The habenula (Hb) can play an important role in major depressive disorder (MDD) as it is a key node between fronto-limbic areas and midbrain monoaminergic structures. In vivo neuroimaging studies have shown reductions in Hb volume in a post-mortem sample of patients with affective disorders but findings in unipolar MDD are not consistent. The current study aimed to investigate whether the Hb volume differed between patients with different stages of unipolar MDD and healthy subjects. We also explored differences in grey (GM) and white matter (WM) volumes and potential age and gender effects. High-resolution images were acquired using a 3T-scanner from 95 participants (21 with first-episode MDD; 20 with remitted-recurrent MDD; 20 with treatment-resistant/chronic MDD; and 34 healthy controls).Two researchers blinded to clinical data manually delineated habenular nuclei, with excellent inter-rater agreement. Multivariate analysis of covariance revealed a significant group-by-gender interaction (F9,258=2.22; p=0.02). Univariate effects emerged for Hb-WM volumes (F3,86=3.12; p=0.03) but not for total Hb volumes (F3,86=0.59; p=0.62) or Hb-GM volumes (F3,86=2.01; p=0.12). Women with a first-episode MDD had greater Hb-WM volumes than healthy controls and patients with treatment-resistant/chronic MDD (p<0.01). These findings remained unaltered when controlled for total intracranial volume or medication load. Our results do not support decreased total Hb volumes in unipolar MDD, in patients with first-episode or in patients with long-lasting recurrent or chronic depression. However, the increased Hb-WM volume we observed in women with a first-episode suggests involvement of Hb and its projections in early stages of the recovery process and in the course of MDD.

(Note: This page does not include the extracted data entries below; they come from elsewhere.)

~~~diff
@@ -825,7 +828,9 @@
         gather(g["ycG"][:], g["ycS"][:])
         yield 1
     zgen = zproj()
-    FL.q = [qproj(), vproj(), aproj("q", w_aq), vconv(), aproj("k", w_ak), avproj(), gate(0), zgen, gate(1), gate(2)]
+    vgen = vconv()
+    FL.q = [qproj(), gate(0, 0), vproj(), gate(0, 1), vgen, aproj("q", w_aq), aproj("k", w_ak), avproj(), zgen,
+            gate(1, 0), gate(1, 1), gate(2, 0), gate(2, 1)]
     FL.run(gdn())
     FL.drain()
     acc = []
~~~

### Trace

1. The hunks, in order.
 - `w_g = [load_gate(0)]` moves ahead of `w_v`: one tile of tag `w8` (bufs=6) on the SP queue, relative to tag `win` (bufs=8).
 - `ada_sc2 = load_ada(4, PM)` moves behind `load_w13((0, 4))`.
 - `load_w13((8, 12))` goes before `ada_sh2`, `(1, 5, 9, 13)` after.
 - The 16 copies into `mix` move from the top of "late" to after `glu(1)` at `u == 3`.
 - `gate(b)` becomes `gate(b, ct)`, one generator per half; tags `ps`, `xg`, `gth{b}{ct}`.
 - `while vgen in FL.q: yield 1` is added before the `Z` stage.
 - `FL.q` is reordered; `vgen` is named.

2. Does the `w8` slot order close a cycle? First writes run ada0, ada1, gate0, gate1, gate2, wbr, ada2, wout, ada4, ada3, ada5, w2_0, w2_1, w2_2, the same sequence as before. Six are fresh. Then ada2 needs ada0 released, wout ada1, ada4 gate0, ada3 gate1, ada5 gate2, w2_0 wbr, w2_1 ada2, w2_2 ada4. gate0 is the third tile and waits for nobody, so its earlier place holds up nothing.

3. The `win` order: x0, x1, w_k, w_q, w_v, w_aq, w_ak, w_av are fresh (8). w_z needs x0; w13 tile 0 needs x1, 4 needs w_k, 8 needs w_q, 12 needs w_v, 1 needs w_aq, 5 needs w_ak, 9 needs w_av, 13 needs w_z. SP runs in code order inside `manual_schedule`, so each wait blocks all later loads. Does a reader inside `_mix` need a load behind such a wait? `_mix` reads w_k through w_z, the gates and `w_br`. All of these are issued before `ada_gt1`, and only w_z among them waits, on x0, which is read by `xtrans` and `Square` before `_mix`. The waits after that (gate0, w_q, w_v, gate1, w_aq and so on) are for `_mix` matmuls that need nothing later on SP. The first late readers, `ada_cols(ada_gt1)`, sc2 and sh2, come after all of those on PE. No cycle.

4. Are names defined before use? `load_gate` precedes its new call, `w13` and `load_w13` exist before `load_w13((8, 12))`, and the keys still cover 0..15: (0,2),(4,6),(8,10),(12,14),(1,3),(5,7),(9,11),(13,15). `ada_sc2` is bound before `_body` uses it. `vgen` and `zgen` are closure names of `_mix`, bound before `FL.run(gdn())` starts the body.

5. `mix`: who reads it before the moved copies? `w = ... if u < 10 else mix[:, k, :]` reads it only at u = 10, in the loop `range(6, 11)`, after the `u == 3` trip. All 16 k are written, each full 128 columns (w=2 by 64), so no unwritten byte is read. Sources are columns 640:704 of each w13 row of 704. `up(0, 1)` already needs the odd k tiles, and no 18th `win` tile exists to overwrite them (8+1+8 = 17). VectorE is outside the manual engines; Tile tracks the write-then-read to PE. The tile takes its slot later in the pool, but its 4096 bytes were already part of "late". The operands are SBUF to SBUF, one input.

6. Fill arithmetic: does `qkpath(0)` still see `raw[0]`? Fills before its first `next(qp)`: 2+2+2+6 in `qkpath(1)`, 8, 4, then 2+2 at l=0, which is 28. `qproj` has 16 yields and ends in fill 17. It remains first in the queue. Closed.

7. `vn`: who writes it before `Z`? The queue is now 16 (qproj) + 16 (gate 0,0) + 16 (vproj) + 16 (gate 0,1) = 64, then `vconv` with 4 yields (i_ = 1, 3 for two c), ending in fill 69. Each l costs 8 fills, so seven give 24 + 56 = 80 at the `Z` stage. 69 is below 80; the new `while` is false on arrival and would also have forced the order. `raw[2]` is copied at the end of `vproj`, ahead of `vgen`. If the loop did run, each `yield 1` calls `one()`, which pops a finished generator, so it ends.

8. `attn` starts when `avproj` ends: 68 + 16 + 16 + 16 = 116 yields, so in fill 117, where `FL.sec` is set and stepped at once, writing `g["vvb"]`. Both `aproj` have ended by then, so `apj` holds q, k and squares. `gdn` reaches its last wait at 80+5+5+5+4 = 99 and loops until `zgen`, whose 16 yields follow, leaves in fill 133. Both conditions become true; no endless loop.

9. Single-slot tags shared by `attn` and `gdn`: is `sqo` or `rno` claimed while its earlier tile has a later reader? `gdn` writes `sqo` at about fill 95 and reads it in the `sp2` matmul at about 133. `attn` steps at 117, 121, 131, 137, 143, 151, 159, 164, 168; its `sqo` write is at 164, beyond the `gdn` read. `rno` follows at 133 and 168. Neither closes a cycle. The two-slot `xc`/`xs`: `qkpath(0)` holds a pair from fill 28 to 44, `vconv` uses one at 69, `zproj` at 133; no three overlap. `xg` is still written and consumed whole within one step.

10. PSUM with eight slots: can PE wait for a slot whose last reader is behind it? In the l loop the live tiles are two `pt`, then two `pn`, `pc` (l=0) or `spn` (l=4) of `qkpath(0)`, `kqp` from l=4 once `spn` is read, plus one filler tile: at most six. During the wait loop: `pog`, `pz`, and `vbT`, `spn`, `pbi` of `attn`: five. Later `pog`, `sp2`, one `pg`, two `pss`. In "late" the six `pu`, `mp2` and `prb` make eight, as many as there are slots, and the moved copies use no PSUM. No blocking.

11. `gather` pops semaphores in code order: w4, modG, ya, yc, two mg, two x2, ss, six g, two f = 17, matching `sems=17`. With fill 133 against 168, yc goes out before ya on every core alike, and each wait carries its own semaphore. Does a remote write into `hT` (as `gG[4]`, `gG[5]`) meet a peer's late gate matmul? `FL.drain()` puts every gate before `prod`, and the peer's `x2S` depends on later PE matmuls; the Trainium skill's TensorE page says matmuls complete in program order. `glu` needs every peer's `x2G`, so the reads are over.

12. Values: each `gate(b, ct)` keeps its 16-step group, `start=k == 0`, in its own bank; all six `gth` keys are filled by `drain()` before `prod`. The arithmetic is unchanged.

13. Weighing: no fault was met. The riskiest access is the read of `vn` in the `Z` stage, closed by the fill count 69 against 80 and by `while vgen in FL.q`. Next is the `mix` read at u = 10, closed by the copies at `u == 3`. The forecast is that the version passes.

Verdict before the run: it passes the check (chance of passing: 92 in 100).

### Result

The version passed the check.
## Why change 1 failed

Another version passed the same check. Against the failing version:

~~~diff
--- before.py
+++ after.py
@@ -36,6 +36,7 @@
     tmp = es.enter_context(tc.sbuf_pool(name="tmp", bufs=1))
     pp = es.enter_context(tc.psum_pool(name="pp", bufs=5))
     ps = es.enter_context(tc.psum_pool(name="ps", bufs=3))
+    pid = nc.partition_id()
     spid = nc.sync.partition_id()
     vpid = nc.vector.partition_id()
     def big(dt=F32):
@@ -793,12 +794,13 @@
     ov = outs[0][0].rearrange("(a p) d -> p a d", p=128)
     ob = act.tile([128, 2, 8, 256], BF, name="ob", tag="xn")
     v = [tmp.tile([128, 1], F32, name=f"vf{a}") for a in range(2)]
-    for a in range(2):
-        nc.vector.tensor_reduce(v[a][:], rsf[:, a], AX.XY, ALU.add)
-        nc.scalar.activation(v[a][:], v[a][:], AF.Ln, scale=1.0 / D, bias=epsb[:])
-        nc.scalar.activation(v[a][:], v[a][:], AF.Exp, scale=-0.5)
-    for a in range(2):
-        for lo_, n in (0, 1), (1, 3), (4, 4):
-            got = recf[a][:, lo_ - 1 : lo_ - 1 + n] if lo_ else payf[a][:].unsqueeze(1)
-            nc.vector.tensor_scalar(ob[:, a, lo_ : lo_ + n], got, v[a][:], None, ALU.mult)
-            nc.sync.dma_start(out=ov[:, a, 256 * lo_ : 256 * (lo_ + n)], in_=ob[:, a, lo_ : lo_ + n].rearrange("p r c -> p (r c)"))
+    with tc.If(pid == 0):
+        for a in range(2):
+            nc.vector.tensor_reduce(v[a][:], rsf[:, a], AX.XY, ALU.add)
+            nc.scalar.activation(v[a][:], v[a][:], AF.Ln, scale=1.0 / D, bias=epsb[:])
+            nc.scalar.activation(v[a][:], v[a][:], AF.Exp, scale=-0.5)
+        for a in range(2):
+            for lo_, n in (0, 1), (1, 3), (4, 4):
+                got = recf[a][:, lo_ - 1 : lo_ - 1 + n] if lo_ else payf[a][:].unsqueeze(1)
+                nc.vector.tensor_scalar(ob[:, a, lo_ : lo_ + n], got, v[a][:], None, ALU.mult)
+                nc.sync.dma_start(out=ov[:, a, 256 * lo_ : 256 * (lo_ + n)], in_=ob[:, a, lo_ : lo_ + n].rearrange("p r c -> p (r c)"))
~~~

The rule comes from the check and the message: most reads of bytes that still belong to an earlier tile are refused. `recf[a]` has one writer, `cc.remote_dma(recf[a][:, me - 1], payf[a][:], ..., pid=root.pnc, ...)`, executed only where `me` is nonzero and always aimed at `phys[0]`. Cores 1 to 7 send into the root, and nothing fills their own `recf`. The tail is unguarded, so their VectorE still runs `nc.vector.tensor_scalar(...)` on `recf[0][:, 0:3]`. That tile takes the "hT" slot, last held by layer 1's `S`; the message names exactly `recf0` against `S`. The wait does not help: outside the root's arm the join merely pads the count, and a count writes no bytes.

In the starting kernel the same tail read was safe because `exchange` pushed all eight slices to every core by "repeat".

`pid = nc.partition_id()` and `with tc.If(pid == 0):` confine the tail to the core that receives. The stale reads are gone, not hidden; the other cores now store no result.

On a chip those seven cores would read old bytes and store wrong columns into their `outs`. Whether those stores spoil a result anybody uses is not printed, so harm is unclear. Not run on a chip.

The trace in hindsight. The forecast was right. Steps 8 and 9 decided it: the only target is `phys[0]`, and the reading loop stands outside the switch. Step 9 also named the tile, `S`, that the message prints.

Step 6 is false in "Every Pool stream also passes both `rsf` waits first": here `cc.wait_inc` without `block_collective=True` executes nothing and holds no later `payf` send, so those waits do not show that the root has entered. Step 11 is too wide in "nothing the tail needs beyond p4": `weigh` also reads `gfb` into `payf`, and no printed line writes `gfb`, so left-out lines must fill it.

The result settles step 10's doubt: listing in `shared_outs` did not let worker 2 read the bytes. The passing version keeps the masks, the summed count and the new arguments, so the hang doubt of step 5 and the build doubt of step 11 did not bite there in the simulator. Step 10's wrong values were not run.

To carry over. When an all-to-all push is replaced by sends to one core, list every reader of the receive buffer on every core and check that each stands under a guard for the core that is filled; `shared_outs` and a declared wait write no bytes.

Microstructural white-matter abnormalities associated with treatment resistance, severity and duration of illness in major depression.

BACKGROUND: Although white-matter abnormalities have been reported in middle-aged patients with major depressive disorder (MDD), few data are available on treatment-resistant MDD and the influence of relevant variables related to clinical burden of illness is far from being well established. METHOD: The present study examined white-matter microstructure in a sample of 52 patients with MDD in different stages (treatment-resistant/chronic MDD, n = 18; remitted-recurrent MDD, n = 15; first-episode MDD, n = 19) and 17 healthy controls, using diffusion tensor imaging with a tract-based spatial statistics approach. Groups were comparable in age and gender distribution, and results were corrected for familywise error (FWE) rate. RESULTS: Widespread significant reductions of fractional anisotropy (FA) - including the cingulum, corpus callosum, superior and inferior longitudinal fascicule - were evident in treatment-resistant/chronic MDD compared with first-episode MDD and controls (p < 0.05, FWE-corrected). Decreased FA was observed within the ventromedial prefrontal region in treatment-resistant/chronic MDD even when compared with the remitted-recurrent MDD group (p < 0.05, FWE-corrected). Longer duration of illness (ß = -0.49, p = 0.04) and higher depression severity (at a trend level: ß = -0.26, p = 0.06) predicted lower FA in linear multiple regression analysis at the whole-brain level. The number of previous episodes and severity of symptoms were significant predictors when focused on the ventromedial prefrontal area (ß = -0.28, p = 0.04; and ß = -0.29, p = 0.03, respectively). Medication effects were controlled for in the analyses and results remained unaltered. CONCLUSIONS: Our findings support the notion that disruptions of white-matter microstructure, particularly in fronto-limbic networks, are associated with resistance to treatment and higher current and past burden of depression.